We are aware of the growing number of SLA studies, mainly of an ethnographic nature, that are socially and contextually oriented (e.g., As- ton, 1993; Blyth, 1995; Kramsch, 1995; Hall, 1995). Although such studies are beginning to impact SLA in general, and have begun questioning and exploring the fundamental notions of learner, nonnative, native speaker, and interlanguage, most tend to take the formal learning environment (i.e., the S/FL classroom) as their point of departure. (p. 758)

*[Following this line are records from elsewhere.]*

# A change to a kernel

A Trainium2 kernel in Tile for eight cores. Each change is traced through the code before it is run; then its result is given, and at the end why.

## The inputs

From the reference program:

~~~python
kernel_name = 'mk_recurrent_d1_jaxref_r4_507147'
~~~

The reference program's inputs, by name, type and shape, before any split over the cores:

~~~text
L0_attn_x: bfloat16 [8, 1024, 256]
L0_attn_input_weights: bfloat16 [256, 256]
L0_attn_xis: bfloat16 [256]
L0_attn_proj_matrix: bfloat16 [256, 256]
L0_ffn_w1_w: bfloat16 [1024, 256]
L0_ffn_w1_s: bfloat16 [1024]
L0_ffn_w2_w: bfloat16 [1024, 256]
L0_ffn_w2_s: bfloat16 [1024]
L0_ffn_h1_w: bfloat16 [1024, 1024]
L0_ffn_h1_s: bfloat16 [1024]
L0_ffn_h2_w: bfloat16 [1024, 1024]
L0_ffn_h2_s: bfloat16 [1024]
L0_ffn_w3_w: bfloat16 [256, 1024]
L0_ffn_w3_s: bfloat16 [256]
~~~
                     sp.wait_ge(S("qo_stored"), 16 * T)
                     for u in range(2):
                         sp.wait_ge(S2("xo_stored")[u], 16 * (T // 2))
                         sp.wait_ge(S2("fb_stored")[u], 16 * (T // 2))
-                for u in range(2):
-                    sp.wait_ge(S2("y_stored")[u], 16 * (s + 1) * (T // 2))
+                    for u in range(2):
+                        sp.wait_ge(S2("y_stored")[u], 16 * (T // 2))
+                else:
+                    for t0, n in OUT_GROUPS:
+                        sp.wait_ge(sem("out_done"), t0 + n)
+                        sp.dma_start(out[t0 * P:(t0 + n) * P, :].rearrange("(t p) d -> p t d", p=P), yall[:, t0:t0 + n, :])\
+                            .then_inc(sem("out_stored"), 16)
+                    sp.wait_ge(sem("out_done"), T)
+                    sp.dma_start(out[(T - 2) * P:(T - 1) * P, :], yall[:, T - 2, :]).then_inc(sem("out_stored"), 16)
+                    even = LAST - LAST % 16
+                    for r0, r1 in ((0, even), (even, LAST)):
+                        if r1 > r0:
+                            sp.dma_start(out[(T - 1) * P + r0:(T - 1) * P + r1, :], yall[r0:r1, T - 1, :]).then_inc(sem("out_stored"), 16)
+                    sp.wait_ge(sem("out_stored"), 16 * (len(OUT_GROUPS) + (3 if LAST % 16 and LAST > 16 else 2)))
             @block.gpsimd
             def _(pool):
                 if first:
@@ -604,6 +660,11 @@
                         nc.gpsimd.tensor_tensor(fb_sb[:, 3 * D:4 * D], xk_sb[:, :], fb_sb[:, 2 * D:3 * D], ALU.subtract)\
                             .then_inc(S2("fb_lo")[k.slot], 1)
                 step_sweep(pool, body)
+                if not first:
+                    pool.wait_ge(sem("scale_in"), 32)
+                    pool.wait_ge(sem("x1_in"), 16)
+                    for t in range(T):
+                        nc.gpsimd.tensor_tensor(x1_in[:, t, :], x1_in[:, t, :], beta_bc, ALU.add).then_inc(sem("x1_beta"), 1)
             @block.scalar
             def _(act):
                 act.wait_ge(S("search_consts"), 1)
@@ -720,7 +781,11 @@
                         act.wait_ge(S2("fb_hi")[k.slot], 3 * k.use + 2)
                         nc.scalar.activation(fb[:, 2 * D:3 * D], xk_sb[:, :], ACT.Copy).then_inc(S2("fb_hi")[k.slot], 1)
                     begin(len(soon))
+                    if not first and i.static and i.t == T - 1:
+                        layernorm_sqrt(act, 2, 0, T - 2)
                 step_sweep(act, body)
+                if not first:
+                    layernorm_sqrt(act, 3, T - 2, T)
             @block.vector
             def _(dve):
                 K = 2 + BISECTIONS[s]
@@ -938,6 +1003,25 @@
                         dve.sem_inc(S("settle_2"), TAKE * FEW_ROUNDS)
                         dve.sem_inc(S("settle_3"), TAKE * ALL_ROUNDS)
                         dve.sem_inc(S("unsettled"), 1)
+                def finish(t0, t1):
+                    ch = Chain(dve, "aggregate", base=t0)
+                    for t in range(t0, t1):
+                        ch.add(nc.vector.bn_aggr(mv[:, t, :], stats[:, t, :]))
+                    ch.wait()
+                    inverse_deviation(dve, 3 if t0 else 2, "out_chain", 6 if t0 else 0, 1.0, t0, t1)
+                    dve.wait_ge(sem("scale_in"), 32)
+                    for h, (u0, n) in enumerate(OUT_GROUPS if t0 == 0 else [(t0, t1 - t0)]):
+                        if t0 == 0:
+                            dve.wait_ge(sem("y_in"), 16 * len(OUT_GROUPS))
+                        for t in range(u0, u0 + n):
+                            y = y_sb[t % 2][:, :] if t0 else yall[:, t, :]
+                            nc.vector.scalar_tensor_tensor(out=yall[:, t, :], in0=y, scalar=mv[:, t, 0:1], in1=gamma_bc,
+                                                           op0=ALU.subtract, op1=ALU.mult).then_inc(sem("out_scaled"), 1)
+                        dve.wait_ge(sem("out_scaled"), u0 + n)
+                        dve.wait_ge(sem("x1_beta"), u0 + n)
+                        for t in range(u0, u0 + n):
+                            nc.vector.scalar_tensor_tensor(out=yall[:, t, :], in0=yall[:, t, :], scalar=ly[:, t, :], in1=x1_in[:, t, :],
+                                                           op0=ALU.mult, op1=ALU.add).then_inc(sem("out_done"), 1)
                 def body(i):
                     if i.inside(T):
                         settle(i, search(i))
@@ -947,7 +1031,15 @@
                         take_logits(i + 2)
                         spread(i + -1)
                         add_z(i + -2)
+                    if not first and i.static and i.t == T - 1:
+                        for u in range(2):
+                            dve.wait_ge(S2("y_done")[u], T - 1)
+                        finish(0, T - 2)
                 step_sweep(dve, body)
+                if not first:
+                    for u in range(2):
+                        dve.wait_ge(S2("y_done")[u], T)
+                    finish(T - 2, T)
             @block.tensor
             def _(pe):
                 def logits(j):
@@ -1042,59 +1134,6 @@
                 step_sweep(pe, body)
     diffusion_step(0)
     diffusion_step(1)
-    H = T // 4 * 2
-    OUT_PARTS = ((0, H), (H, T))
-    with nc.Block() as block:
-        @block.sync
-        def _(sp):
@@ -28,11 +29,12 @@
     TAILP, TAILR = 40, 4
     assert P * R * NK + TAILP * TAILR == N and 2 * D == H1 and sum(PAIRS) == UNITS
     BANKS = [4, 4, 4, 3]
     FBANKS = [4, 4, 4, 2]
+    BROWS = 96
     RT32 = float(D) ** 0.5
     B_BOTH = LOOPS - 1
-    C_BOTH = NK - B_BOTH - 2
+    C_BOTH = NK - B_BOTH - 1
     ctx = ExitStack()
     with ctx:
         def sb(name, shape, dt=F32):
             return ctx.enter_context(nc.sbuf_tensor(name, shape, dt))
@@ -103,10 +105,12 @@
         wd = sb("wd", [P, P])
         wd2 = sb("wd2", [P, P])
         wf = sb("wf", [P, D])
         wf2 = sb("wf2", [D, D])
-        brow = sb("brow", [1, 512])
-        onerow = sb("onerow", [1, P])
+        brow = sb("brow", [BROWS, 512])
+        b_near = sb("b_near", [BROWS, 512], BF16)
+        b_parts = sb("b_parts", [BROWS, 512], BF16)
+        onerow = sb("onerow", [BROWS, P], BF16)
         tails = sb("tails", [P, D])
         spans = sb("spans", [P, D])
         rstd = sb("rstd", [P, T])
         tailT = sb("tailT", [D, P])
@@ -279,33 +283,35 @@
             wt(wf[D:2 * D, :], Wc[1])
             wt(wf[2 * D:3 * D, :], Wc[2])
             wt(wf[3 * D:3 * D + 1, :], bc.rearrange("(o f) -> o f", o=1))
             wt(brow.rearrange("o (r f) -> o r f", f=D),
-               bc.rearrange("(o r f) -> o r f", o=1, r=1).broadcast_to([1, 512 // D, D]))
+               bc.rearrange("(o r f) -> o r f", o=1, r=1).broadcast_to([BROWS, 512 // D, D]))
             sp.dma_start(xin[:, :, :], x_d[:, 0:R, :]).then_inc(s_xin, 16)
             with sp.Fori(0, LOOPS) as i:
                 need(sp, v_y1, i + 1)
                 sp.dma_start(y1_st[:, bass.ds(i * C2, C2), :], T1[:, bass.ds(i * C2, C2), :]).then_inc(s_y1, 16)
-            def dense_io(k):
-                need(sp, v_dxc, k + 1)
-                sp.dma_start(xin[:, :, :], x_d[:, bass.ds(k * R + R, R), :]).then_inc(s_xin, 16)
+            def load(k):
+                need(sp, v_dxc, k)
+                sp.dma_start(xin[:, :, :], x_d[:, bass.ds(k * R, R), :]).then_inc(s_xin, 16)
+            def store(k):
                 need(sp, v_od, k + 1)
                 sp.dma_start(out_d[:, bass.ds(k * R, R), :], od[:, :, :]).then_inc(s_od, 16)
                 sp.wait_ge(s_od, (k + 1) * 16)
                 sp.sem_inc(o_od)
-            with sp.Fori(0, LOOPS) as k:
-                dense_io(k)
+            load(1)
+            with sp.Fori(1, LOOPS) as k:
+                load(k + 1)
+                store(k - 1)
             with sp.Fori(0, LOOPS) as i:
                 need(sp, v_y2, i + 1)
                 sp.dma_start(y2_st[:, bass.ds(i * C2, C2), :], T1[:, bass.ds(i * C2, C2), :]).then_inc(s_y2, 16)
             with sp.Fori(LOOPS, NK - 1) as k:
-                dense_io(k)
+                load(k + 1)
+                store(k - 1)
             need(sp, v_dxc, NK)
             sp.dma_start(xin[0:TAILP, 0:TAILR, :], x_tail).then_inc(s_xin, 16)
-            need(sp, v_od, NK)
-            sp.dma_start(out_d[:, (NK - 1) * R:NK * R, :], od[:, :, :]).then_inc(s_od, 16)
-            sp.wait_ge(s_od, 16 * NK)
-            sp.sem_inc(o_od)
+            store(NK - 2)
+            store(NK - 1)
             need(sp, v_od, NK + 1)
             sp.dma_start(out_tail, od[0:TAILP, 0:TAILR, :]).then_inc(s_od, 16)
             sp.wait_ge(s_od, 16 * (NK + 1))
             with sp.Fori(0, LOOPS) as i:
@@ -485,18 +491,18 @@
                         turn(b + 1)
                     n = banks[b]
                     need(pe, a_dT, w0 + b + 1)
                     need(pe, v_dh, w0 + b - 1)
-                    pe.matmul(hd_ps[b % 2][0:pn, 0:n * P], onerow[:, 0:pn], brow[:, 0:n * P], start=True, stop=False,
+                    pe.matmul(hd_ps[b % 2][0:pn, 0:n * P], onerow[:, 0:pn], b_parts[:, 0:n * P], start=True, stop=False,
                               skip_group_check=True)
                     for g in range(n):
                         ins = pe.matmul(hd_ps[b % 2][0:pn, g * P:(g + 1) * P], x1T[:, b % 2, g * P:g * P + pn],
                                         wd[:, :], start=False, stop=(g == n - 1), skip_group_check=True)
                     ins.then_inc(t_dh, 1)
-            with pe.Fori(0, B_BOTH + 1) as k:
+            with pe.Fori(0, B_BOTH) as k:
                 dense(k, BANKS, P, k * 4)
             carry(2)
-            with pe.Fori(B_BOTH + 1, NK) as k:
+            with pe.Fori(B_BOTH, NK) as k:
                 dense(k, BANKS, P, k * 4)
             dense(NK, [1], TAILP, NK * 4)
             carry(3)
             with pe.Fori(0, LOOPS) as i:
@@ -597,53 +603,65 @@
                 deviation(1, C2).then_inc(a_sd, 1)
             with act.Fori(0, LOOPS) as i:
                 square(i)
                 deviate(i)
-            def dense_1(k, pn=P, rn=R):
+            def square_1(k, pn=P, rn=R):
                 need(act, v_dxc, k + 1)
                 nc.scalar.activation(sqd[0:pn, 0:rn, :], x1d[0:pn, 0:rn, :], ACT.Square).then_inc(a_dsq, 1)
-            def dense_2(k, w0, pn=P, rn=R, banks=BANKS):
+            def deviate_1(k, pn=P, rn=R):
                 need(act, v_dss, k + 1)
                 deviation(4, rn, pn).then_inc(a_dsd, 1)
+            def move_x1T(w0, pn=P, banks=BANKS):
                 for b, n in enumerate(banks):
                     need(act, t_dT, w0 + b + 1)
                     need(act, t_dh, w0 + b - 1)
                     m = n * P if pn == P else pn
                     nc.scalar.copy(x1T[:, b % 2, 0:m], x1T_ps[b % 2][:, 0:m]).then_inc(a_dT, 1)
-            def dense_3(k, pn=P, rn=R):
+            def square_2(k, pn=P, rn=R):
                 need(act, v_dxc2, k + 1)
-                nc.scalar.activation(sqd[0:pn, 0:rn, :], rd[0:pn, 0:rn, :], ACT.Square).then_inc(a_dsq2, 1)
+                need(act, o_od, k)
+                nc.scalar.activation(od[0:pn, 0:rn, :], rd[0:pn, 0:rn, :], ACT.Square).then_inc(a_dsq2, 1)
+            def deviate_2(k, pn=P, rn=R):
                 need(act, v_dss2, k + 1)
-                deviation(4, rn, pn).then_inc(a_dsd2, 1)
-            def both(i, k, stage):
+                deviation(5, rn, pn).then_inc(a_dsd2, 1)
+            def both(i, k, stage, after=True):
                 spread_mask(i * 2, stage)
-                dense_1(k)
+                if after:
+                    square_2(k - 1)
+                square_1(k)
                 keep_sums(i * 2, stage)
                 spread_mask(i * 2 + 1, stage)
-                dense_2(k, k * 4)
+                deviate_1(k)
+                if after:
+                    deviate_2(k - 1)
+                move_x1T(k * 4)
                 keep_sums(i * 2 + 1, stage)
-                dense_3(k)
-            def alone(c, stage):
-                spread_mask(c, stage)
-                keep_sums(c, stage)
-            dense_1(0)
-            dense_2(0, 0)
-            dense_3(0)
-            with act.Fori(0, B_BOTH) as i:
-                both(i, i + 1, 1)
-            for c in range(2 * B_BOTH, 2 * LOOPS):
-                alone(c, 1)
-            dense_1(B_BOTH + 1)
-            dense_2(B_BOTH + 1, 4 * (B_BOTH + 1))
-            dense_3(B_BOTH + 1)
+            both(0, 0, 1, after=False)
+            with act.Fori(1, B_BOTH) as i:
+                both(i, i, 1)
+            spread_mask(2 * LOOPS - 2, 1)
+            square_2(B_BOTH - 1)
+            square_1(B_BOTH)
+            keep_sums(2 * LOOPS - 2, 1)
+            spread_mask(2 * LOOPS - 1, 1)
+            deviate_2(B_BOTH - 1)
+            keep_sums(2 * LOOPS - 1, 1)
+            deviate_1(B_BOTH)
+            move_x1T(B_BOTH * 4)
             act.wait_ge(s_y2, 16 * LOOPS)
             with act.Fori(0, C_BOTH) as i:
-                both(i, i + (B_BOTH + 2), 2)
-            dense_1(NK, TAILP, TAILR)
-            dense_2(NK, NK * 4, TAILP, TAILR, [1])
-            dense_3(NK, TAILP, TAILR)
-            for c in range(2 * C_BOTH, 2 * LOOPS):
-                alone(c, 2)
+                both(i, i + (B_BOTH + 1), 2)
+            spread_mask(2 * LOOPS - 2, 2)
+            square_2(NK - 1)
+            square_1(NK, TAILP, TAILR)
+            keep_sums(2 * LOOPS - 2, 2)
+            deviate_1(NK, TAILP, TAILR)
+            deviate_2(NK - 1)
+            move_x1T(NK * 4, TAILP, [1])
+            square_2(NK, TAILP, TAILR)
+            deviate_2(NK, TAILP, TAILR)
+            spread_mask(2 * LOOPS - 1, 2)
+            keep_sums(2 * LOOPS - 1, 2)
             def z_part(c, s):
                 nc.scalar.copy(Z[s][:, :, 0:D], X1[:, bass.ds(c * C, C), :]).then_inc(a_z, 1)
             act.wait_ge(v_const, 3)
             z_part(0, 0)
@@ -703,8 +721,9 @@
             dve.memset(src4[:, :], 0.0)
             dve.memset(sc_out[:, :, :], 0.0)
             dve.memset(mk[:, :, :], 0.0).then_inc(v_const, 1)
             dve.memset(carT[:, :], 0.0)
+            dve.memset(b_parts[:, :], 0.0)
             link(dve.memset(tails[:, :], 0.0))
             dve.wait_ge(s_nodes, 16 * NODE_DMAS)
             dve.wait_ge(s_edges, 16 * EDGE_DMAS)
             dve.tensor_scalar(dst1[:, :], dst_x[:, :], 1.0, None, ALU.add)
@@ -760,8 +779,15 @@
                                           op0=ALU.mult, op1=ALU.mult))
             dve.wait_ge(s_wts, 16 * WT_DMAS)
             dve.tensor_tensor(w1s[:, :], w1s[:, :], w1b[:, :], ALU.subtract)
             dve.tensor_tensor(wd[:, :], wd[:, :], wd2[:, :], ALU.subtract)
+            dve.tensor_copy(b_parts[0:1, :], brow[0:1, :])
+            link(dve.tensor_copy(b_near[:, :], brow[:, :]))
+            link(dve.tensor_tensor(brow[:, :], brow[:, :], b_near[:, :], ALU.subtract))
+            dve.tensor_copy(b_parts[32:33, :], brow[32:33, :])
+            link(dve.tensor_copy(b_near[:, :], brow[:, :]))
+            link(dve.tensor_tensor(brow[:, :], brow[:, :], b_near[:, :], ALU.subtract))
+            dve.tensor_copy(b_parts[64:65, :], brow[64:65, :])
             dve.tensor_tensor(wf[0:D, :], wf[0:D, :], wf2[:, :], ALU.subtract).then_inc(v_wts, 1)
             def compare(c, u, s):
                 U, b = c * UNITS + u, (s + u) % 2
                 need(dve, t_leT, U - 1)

ここでは、近年SLAで社会・状況に着目した研究が増えていることに言及し、これらの研究がSLA一般に影響を及ぼし始めており、今までの「学習者」「ノンネイティブ」「ネイティブスピーカー」「中間言語」などの基本的概念に疑問を投げかけ始めているといっています。
ちなみに、Firth and Wagnerの論文自体が、この「学習者」「ノンネイティブ」等の概念に疑問を呈するものでした。
なので、ここで「始めた」と過去形を使うのではなく、「始めている」と現在完了形が使うことで、暗に自分との研究との関連性とのつながりも示しているとも考えられます。
まとめ
『英文校正会社が教える 英語論文のミス100』(p. 67~69)に記載されていた目安を、Firth and Wagnerの論文の例を参考に紹介しました。
Firth and Wagnerの論文では、この目安に従ってある程度説明できそうでした。
ただ、この記事を書く際に他の論文もあたってみたのですが、先行研究にかなり過去形を多く使っているもの(Ellis (2016)など)や、現在形が多いもの(Block (2013))もありました。
なので、上記の目安もあくまで目安であって、自分が執筆するときの判断基準にするのはいいと思いますが、参考程度にするのがいいのかなと思います。
ちなみに今回紹介した『英文校正会社が教える 英語論文のミス100』では、「a」と「the」の違いなど日本語母語話者が迷いそうな表現を説明してくれているので、英語で論文を書いたことがある人だと、役に立つ知見があると思います。